The two attacks on Tuesday follow another shooting on Saturday 27 March in which Christian Tanalida, 37, was killed near central Poso. This shooting occurred a few hours after the discovery of bomb outside a church in Maleali subdistrict, some 60 miles northwest of Poso.
RIDE BY SHOOTINGS
‘Ride by shootings’ and other attacks by motorcyclists are becoming a common feature of anti-Christian violence in Central Sulawesi, suggesting some kind of coordination in these attacks which occur over a widespread area.

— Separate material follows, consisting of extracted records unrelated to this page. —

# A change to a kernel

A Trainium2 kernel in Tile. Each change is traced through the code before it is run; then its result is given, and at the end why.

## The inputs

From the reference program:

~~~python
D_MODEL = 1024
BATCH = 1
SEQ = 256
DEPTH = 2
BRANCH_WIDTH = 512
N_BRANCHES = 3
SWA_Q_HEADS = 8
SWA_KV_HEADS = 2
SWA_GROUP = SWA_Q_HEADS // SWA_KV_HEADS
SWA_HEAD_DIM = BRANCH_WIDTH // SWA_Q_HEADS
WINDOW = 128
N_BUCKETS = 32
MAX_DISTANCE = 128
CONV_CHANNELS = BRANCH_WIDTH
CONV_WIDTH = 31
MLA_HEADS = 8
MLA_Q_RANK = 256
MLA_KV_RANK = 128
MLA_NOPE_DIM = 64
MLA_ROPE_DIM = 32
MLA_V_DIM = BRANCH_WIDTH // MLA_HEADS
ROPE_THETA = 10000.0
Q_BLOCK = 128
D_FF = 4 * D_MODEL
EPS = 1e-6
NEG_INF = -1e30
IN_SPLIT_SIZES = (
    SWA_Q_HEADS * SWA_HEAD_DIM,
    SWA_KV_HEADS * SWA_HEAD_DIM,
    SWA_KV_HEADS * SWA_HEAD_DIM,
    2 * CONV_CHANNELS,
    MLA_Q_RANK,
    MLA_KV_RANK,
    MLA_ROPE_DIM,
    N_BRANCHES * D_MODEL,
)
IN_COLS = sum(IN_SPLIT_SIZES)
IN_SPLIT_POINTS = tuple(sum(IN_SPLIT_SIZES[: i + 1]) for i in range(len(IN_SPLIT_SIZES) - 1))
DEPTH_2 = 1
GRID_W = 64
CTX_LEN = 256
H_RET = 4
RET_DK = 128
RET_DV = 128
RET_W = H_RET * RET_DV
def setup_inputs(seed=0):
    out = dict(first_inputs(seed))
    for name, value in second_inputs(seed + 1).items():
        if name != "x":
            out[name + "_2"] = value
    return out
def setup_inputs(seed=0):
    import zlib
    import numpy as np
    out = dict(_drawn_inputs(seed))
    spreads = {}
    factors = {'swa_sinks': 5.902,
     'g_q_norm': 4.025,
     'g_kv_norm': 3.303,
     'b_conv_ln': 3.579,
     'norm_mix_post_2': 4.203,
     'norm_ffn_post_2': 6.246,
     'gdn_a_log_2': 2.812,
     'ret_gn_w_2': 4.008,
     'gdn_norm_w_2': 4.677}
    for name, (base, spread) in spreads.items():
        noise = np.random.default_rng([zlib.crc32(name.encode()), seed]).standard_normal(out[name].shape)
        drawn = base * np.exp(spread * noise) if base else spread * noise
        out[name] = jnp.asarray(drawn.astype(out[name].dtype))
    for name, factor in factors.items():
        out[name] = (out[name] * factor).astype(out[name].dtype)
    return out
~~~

Most recently, on 11 March, a woman in the village of Maranatha, 18 miles to the south of regional capital Palu, was hacked to death by motorcyclists wielding machetes. On 24 January motorcyclists attacked a village 20 miles to the west of Poso, injuring a policeman. On 5 December motorcyclists shot at six young
Christians in Poso itself, injuring two. On 29 November Muslims pulled up on a motorbike outside a church 70 miles to the east of Poso and shot dead two worshippers. On 1 October a Christian convert from Islam was gunned down in Pandiri (12 miles south of Poso), by two assassins on a motorbike.BACKGROUND AND ANALYSIS
Between 1999 and 2001 all out fighting in the area around Poso claimed some 2000 lives. It ended with the Malino Peace Accord in December 2001, but sporadic violence has continued ever since. Analysts say that several of the recent attacks are being carried out by a particularly violent local Islamic group called Mujahideen Kompak. They in turn are a subgroup of the militant Islamist group Jemaah Islamiyah (JI) that operates in many countries of Southeast Asia with the aim of setting up an Islamic Super-State under the rule of shari’a
(Islamic law). JI were responsible for the Bali bombings and for the church bombings on Christmas Eve 2000 which killed 18 Christians celebrating Christmas.